Team Up - 2 Hour Workshop

Audience: Students ages 10-16 who completed Workshops 1-3
Theme: “Build together without breaking each other’s work”
Series: AI Builder Series (Workshop 4 of 4)

1. Workshop Goals

By the end of this workshop, every student should be able to:

  • Explain why branches let multiple people work on the same project safely
  • Fork a shared repository and explain why forks are needed when you don’t have push access
  • Create a git branch for their own feature work
  • Push a branch to their fork and open a pull request to the upstream repo
  • Review another student’s pull request and leave constructive feedback
  • Watch pull requests get merged and resolve merge conflicts on their own PR
  • Use test cases to verify the combined project still works after merging

This workshop is about building together — using everything from Workshops 1-3 so that a team can work on the same project without breaking each other’s work.

2. Success Definition

A student is successful if they can say:

“I can work on a project with other people using branches, pull requests, and merge — and use tests to make sure our combined work still works.”
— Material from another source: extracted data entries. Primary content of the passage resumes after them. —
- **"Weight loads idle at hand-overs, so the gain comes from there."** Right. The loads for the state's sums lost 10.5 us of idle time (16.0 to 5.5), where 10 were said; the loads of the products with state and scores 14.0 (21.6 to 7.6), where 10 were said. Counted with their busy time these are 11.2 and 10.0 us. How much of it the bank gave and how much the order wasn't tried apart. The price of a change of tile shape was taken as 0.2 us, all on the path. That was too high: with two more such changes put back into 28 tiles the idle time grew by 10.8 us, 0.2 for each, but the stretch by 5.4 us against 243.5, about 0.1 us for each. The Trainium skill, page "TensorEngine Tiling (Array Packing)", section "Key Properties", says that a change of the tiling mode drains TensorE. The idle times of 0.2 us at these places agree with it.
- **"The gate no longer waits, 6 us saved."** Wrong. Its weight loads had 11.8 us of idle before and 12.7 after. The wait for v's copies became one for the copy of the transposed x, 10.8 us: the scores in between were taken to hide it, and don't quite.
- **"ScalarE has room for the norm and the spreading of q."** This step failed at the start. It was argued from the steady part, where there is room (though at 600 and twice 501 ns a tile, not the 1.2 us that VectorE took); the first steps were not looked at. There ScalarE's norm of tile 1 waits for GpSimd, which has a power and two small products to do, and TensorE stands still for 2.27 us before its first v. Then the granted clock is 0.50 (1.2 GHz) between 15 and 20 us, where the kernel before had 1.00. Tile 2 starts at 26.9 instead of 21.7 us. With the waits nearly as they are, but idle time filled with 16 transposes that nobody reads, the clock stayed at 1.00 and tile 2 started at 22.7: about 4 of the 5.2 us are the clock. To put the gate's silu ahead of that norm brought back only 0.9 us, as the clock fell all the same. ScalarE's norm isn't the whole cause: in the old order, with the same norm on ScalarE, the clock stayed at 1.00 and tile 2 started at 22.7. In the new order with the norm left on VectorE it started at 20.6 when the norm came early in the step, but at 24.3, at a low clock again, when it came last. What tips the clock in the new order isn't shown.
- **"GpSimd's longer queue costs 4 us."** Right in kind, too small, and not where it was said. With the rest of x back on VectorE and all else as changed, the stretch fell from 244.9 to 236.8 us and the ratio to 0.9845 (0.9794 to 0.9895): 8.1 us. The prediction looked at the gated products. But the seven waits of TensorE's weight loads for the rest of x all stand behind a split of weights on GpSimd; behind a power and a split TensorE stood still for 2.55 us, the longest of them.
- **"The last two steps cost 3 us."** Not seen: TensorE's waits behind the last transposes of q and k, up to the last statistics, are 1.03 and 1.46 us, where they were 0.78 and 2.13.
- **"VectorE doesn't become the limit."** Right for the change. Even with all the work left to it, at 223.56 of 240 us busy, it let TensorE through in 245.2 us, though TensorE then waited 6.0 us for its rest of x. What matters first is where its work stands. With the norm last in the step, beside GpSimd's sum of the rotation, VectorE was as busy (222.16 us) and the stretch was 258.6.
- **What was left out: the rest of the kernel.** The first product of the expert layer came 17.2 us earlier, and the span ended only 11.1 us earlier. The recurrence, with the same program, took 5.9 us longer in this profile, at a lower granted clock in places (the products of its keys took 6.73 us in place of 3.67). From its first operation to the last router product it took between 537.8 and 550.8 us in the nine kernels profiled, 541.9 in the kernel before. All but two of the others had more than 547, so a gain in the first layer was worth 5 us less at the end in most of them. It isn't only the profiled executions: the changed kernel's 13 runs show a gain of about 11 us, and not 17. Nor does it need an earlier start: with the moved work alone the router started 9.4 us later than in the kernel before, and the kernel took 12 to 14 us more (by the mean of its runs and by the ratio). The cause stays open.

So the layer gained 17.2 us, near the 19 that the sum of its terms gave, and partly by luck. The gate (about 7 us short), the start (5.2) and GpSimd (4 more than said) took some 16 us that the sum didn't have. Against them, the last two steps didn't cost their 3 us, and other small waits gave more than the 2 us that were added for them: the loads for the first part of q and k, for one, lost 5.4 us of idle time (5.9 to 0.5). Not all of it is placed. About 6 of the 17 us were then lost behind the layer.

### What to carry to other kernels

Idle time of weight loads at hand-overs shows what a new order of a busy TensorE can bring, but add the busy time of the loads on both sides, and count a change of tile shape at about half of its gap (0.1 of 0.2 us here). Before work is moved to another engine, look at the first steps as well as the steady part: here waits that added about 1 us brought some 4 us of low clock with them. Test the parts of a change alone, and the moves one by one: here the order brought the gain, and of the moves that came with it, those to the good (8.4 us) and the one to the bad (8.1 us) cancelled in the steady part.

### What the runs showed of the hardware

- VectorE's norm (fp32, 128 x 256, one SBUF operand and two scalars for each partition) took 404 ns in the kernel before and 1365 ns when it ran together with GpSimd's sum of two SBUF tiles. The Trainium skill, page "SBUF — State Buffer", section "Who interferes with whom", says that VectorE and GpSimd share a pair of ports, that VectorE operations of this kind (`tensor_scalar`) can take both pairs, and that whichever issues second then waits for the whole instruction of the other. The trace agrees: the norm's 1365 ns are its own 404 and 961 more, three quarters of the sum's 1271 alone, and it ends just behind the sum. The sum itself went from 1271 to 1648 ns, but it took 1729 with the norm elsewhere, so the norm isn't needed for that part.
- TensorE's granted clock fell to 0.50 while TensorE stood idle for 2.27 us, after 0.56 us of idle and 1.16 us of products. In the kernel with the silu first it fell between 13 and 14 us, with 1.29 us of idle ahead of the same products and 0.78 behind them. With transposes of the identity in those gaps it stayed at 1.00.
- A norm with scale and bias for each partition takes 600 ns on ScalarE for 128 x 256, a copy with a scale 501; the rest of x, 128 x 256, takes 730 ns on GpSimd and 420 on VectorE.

3. Environment & Prerequisites

Required Before the Workshop

  • GitHub account signed in, with GitHub Copilot access enabled
  • Your fork of the quiz-game starter repo from Workshop 1, with your quiz app from Workshop 3 committed and pushed

No local installs required — VS Code, Node.js, Git, Playwright, and the Playwright MCP server are all pre-installed in the Codespace you’ll open.

Workshop-Specific Setup (Instructor Prep)

  • Team repository ready at Lansing-Tech-Studio/team-quiz-app with the quiz app baseline and GitHub Pages enabled
  • No collaborator/permission setup needed — students fork the team repo and contribute through pull requests
  • Running more than one team? Create one copy of the repo per team (see the Timing Guide)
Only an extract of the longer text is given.